▶ _Task item_
Every entry should be reproduced word for word.
--- START ---
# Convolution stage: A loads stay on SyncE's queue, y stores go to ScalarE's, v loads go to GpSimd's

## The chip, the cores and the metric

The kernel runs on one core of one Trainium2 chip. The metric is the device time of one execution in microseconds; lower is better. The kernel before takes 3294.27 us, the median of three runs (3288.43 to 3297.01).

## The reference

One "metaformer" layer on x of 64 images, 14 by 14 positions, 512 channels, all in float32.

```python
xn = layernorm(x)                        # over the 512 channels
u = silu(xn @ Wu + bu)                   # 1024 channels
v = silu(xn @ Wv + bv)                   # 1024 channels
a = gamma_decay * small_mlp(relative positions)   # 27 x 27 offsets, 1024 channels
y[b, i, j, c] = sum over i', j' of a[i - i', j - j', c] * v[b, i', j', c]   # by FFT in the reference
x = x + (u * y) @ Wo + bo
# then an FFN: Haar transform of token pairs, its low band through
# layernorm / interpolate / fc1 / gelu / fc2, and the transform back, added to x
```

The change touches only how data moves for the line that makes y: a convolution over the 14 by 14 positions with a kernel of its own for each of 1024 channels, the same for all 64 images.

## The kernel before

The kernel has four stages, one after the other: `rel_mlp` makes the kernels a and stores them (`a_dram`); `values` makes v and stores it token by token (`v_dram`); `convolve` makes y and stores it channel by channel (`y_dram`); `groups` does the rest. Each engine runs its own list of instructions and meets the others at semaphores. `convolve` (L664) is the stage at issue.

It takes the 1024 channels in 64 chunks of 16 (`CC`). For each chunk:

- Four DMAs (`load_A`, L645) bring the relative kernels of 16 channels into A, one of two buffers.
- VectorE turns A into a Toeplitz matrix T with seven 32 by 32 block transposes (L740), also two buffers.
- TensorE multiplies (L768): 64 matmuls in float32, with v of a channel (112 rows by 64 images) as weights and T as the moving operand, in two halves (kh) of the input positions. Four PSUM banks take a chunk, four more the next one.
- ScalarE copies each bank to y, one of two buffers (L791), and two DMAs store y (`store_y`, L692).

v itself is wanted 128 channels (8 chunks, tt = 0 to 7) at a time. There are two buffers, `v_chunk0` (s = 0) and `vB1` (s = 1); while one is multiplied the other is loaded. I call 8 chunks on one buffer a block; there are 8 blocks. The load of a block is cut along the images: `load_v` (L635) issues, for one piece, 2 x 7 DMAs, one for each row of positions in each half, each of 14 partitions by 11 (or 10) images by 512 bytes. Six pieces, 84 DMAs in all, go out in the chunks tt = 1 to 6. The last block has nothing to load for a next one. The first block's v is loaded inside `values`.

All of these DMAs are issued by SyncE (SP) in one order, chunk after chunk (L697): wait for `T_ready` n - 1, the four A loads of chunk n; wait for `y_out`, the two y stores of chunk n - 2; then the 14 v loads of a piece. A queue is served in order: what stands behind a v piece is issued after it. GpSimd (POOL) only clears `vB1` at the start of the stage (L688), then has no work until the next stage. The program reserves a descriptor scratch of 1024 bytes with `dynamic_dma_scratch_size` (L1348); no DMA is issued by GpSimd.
--- END ---
▶ _Task result_
# Convolution stage: A loads stay on SyncE's queue, y stores go to ScalarE's, v loads go to GpSimd's

## The chip, the cores and the metric

The kernel runs on one core of one Trainium2 chip. The metric is the device time of one execution in microseconds; lower is better. The kernel before takes 3294.27 us, the median of three runs (3288.43 to 3297.01).

## The reference

One "metaformer" layer on x of 64 images, 14 by 14 positions, 512 channels, all in float32.

```python
xn = layernorm(x)                        # over the 512 channels
u = silu(xn @ Wu + bu)                   # 1024 channels
v = silu(xn @ Wv + bv)                   # 1024 channels
a = gamma_decay * small_mlp(relative positions)   # 27 x 27 offsets, 1024 channels
y[b, i, j, c] = sum over i', j' of a[i - i', j - j', c] * v[b, i', j', c]   # by FFT in the reference
x = x + (u * y) @ Wo + bo
# then an FFN: Haar transform of token pairs, its low band through
# layernorm / interpolate / fc1 / gelu / fc2, and the transform back, added to x
```

The change touches only how data moves for the line that makes y: a convolution over the 14 by 14 positions with a kernel of its own for each of 1024 channels, the same for all 64 images.

## The kernel before

The kernel has four stages, one after the other: `rel_mlp` makes the kernels a and stores them (`a_dram`); `values` makes v and stores it token by token (`v_dram`); `convolve` makes y and stores it channel by channel (`y_dram`); `groups` does the rest. Each engine runs its own list of instructions and meets the others at semaphores. `convolve` (L664) is the stage at issue.

It takes the 1024 channels in 64 chunks of 16 (`CC`). For each chunk:

- Four DMAs (`load_A`, L645) bring the relative kernels of 16 channels into A, one of two buffers.
- VectorE turns A into a Toeplitz matrix T with seven 32 by 32 block transposes (L740), also two buffers.
- TensorE multiplies (L768): 64 matmuls in float32, with v of a channel (112 rows by 64 images) as weights and T as the moving operand, in two halves (kh) of the input positions. Four PSUM banks take a chunk, four more the next one.
- ScalarE copies each bank to y, one of two buffers (L791), and two DMAs store y (`store_y`, L692).

v itself is wanted 128 channels (8 chunks, tt = 0 to 7) at a time. There are two buffers, `v_chunk0` (s = 0) and `vB1` (s = 1); while one is multiplied the other is loaded. I call 8 chunks on one buffer a block; there are 8 blocks. The load of a block is cut along the images: `load_v` (L635) issues, for one piece, 2 x 7 DMAs, one for each row of positions in each half, each of 14 partitions by 11 (or 10) images by 512 bytes. Six pieces, 84 DMAs in all, go out in the chunks tt = 1 to 6. The last block has nothing to load for a next one. The first block's v is loaded inside `values`.

All of these DMAs are issued by SyncE (SP) in one order, chunk after chunk (L697): wait for `T_ready` n - 1, the four A loads of chunk n; wait for `y_out`, the two y stores of chunk n - 2; then the 14 v loads of a piece. A queue is served in order: what stands behind a v piece is issued after it. GpSimd (POOL) only clears `vB1` at the start of the stage (L688), then has no work until the next stage. The program reserves a descriptor scratch of 1024 bytes with `dynamic_dma_scratch_size` (L1348); no DMA is issued by GpSimd.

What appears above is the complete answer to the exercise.